The syntax above shows how to create a dynamic tag. The name you give it within the LET statement is its new name: this will be what you use later to refer to whatever tag or stimulus was selected. The part in parentheses on the right side of the equals sign is the choose statement (we'll talk more about the syntax and options for choose statements later.)
The restrictions on valid dynamic tag names are the same as for other tags. Unlike static tags that directly denote files or groups, there is no restriction on defining the same dynamic tag name twice - indeed, this is extremely common, as you are often creating and overwriting dynamic tags via executing a choose statement within a loop. However, they must not have the same name as any static tag.
In the example above, we have a group dogs that contains several tags referencing image files. We want to pick a random one and display it. We don't know which tag out of the group dogs will be chosen on any given run of this particular STEP. Therefore, we can't refer to the result by directly using any of the tags referencing files (dalmatian, deerhound, boxer, etc.) Instead, we create a dynamic tag, to which we can assign whatever tag we randomly select.
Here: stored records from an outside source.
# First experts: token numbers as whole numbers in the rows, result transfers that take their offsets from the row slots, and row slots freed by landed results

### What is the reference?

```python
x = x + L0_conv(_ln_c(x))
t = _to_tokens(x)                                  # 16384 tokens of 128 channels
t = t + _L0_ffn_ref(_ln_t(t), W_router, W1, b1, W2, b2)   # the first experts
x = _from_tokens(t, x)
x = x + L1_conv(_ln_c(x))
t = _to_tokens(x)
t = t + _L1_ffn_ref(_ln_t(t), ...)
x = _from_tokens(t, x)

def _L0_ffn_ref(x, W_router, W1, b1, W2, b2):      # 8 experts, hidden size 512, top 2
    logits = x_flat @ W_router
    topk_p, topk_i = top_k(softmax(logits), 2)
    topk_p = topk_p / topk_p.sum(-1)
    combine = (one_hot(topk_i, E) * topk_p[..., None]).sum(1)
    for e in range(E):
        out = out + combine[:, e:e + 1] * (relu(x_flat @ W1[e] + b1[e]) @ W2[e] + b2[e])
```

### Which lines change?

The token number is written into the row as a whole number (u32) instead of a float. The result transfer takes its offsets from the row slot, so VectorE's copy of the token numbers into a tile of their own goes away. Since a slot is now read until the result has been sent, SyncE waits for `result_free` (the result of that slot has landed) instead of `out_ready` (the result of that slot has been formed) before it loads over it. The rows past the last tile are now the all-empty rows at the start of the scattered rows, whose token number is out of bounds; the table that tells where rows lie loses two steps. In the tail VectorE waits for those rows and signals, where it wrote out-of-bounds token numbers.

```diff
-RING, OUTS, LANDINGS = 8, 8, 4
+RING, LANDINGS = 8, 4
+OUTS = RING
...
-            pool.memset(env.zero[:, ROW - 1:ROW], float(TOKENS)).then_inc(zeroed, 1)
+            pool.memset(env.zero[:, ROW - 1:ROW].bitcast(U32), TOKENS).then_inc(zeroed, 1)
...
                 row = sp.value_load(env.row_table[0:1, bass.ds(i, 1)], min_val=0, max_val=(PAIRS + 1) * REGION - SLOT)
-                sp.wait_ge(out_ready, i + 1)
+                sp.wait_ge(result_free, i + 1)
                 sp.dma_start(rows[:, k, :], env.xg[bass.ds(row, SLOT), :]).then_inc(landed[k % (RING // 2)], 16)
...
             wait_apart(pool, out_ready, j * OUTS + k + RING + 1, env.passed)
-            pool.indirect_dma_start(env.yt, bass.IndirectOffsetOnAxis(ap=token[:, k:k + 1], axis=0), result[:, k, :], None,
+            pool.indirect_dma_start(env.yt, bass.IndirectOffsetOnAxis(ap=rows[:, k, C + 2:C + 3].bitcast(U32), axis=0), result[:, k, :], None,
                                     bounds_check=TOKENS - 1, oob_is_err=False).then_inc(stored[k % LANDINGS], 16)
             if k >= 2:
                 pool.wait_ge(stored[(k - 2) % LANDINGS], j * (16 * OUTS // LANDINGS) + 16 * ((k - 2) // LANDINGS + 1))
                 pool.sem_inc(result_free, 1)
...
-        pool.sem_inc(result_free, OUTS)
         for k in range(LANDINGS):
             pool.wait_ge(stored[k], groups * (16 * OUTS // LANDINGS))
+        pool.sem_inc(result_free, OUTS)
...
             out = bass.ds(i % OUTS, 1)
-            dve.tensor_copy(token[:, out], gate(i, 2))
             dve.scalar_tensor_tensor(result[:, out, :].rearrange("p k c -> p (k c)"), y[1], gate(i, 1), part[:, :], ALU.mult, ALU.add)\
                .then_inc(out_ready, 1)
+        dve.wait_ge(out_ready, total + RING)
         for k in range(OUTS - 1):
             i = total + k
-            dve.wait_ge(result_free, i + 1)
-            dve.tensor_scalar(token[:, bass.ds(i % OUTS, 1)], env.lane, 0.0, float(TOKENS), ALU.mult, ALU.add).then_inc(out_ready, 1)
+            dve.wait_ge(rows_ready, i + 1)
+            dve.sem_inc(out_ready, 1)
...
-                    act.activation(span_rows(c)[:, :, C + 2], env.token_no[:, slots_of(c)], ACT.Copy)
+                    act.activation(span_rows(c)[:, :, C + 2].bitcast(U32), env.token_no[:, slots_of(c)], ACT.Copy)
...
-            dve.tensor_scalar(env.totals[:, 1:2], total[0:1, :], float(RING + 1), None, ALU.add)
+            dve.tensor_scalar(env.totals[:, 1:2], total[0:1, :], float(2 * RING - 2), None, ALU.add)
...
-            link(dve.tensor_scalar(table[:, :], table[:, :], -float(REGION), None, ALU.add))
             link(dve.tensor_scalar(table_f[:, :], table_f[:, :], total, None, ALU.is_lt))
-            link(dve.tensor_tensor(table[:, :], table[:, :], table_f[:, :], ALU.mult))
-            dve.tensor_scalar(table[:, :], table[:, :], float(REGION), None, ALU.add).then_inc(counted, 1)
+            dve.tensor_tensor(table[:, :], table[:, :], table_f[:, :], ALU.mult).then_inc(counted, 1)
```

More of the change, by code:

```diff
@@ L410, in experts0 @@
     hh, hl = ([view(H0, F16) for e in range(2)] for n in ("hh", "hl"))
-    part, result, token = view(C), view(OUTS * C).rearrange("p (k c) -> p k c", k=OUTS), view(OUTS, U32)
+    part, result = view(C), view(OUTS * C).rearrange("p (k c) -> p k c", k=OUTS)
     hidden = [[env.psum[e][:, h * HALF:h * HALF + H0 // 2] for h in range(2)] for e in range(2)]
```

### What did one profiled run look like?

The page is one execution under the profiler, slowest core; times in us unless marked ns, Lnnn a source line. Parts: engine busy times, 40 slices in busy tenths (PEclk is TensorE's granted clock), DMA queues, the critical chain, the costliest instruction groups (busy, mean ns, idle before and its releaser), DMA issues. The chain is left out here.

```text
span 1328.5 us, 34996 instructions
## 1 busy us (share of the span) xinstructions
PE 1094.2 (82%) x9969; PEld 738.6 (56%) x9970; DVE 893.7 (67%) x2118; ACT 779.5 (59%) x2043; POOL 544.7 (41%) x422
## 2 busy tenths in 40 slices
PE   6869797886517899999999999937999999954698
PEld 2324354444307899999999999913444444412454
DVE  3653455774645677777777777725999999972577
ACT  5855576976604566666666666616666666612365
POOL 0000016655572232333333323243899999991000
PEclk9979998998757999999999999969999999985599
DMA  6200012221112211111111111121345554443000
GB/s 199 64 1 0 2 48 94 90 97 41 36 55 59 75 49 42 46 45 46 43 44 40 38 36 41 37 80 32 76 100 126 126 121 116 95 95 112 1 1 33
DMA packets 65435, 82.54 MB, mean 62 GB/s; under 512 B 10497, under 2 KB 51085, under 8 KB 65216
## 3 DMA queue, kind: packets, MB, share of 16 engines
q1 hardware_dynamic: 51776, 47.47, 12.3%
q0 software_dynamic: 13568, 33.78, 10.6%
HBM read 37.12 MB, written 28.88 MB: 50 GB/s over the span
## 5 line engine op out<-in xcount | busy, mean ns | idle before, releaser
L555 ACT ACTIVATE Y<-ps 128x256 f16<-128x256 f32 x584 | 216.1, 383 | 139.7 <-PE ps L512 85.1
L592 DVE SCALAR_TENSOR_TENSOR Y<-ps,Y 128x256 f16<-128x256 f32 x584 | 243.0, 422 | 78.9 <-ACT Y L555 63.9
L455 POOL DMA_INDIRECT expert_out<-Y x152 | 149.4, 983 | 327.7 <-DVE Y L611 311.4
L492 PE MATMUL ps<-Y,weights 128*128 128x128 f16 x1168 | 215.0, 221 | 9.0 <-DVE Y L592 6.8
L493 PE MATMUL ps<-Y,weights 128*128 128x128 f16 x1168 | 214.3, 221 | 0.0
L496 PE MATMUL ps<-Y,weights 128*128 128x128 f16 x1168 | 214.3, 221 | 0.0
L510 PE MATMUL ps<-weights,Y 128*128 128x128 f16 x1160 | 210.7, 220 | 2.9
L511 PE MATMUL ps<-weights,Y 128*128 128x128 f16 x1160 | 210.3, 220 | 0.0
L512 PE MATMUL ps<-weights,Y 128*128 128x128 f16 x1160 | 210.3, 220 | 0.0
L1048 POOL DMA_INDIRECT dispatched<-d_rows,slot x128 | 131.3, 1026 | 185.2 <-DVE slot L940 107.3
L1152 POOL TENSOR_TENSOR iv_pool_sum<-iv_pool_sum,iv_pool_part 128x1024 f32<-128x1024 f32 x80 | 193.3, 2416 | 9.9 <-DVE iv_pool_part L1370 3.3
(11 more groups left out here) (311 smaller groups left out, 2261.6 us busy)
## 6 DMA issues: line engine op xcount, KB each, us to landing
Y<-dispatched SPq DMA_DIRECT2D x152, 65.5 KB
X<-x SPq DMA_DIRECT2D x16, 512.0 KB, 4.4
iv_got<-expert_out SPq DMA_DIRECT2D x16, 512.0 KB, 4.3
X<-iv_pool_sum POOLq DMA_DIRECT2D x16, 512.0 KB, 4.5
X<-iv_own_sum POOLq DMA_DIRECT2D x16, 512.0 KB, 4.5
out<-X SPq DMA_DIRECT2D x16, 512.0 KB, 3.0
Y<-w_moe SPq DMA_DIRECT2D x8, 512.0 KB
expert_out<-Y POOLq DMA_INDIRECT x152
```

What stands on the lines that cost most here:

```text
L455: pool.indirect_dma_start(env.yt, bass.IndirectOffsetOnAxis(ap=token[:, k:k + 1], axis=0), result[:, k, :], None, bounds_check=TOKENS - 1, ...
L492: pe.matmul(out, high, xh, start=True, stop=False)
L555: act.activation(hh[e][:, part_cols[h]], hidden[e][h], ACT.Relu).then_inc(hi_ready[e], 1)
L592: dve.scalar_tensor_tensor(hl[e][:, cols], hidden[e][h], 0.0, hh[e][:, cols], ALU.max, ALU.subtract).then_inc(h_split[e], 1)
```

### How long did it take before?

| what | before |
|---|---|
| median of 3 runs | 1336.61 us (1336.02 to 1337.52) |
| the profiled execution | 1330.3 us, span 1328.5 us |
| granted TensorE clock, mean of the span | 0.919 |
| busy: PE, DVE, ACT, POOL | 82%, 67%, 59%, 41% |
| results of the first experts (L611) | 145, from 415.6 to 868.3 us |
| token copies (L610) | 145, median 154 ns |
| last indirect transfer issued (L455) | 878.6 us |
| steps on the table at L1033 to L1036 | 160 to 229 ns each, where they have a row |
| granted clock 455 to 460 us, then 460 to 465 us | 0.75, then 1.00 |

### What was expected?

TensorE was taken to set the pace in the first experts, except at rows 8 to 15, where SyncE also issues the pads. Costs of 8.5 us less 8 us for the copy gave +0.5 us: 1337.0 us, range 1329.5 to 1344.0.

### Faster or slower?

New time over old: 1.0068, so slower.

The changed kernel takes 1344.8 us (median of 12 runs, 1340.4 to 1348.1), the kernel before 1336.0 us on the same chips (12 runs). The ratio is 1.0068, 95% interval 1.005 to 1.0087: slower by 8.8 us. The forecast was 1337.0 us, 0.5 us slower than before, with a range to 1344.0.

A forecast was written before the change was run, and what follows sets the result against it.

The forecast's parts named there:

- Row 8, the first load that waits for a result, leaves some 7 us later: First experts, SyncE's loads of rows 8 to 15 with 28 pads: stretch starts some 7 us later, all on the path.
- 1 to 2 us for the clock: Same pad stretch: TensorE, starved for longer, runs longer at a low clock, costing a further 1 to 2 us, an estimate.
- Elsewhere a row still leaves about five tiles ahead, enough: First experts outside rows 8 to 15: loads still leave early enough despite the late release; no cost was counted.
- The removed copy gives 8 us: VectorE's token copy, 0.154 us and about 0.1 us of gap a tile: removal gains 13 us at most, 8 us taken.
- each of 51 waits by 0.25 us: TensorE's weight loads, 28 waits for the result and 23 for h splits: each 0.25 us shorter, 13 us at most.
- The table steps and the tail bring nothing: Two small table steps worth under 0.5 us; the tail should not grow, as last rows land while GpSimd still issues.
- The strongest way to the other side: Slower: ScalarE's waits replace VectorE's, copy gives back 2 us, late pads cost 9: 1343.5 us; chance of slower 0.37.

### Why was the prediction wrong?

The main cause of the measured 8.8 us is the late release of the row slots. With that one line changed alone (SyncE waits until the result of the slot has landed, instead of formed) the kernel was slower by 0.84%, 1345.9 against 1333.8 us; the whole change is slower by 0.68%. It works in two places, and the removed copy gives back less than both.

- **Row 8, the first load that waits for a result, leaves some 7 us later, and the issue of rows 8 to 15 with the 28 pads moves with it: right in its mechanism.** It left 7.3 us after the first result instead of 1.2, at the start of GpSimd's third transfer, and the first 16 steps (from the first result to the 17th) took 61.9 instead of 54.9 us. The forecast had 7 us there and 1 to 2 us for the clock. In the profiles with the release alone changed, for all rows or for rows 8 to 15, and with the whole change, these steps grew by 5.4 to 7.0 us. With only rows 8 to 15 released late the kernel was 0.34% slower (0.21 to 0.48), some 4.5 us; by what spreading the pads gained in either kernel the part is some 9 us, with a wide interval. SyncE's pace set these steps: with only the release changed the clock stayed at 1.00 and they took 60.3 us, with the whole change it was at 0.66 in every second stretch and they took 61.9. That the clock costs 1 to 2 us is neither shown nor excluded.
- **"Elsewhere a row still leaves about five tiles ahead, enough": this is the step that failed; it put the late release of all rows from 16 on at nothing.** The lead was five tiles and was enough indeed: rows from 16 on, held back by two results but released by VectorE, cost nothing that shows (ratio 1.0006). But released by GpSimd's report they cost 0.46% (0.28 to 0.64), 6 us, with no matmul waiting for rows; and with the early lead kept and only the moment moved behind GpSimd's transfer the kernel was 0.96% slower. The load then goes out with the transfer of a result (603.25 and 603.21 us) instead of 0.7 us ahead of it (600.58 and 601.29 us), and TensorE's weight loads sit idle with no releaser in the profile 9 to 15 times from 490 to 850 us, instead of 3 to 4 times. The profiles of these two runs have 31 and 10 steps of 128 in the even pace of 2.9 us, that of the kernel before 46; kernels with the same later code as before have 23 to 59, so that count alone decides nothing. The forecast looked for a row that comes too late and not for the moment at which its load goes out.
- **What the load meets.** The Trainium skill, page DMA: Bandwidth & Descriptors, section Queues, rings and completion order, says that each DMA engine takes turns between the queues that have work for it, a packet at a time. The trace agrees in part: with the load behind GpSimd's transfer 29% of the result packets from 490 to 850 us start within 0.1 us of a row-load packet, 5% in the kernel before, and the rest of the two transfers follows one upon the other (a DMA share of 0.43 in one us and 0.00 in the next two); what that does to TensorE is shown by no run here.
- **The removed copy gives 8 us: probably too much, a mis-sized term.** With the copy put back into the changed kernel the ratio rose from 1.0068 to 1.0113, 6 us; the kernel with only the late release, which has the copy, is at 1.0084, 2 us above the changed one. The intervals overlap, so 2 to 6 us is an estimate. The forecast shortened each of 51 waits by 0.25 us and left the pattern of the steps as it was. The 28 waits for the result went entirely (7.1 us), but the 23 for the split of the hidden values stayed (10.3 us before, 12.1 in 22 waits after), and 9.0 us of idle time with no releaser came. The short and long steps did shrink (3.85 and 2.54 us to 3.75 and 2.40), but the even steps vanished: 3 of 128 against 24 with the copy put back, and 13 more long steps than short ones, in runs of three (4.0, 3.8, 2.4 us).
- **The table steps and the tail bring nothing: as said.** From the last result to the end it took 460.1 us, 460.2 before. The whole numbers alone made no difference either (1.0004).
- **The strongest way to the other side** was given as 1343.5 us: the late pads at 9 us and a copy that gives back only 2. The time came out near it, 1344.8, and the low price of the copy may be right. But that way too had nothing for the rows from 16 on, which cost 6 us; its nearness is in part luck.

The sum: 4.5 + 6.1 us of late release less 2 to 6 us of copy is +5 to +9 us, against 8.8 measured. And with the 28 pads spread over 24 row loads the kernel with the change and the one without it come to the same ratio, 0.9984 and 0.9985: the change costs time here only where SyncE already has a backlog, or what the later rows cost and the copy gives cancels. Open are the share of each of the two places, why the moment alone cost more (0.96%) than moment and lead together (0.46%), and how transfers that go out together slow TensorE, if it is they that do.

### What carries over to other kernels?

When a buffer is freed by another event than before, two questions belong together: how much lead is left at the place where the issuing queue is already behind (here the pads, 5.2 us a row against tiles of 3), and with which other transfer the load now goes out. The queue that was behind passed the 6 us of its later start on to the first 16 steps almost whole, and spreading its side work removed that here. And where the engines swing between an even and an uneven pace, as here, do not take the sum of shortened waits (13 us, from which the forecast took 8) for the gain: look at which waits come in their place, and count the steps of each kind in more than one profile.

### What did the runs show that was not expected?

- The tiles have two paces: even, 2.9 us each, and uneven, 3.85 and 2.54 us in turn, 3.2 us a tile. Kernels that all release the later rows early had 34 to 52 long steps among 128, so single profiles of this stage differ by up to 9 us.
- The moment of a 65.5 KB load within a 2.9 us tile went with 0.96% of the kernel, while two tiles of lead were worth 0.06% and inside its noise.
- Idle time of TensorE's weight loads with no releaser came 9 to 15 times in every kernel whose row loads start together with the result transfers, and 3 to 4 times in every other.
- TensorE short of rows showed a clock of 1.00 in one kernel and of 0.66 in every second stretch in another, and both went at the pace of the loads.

You can think of dynamic tags like arrows. If the choose statement selects beagle from the group, dog points to beagle, and in the subsequent action statement to display the image, BITTSy follows the arrow back from dog to beagle to the actual file on your computer it will access and display.
Dynamic tags keep referring back to the same tag until a later choose statement changes their reference - that is, the arrow stays pointing in the same direction until another choose statement moves it. If beagle was selected above, you could refer to dog many steps later and it would still mean beagle, as long as there were no intervening choose statements that also assigned their result to dog. If there were more choose statements that assigned to the same dynamic tag, dog would always refer to the result of the most recently-executed choose statement.
Often, dynamic tags are used within a loop. Loops repeatedly execute a set of STEPs within a protocol. When a dynamic tag and choose statement are defined within a loop, the choose statement is executed each time the loop runs, and the assignment of the dynamic tag changes each time.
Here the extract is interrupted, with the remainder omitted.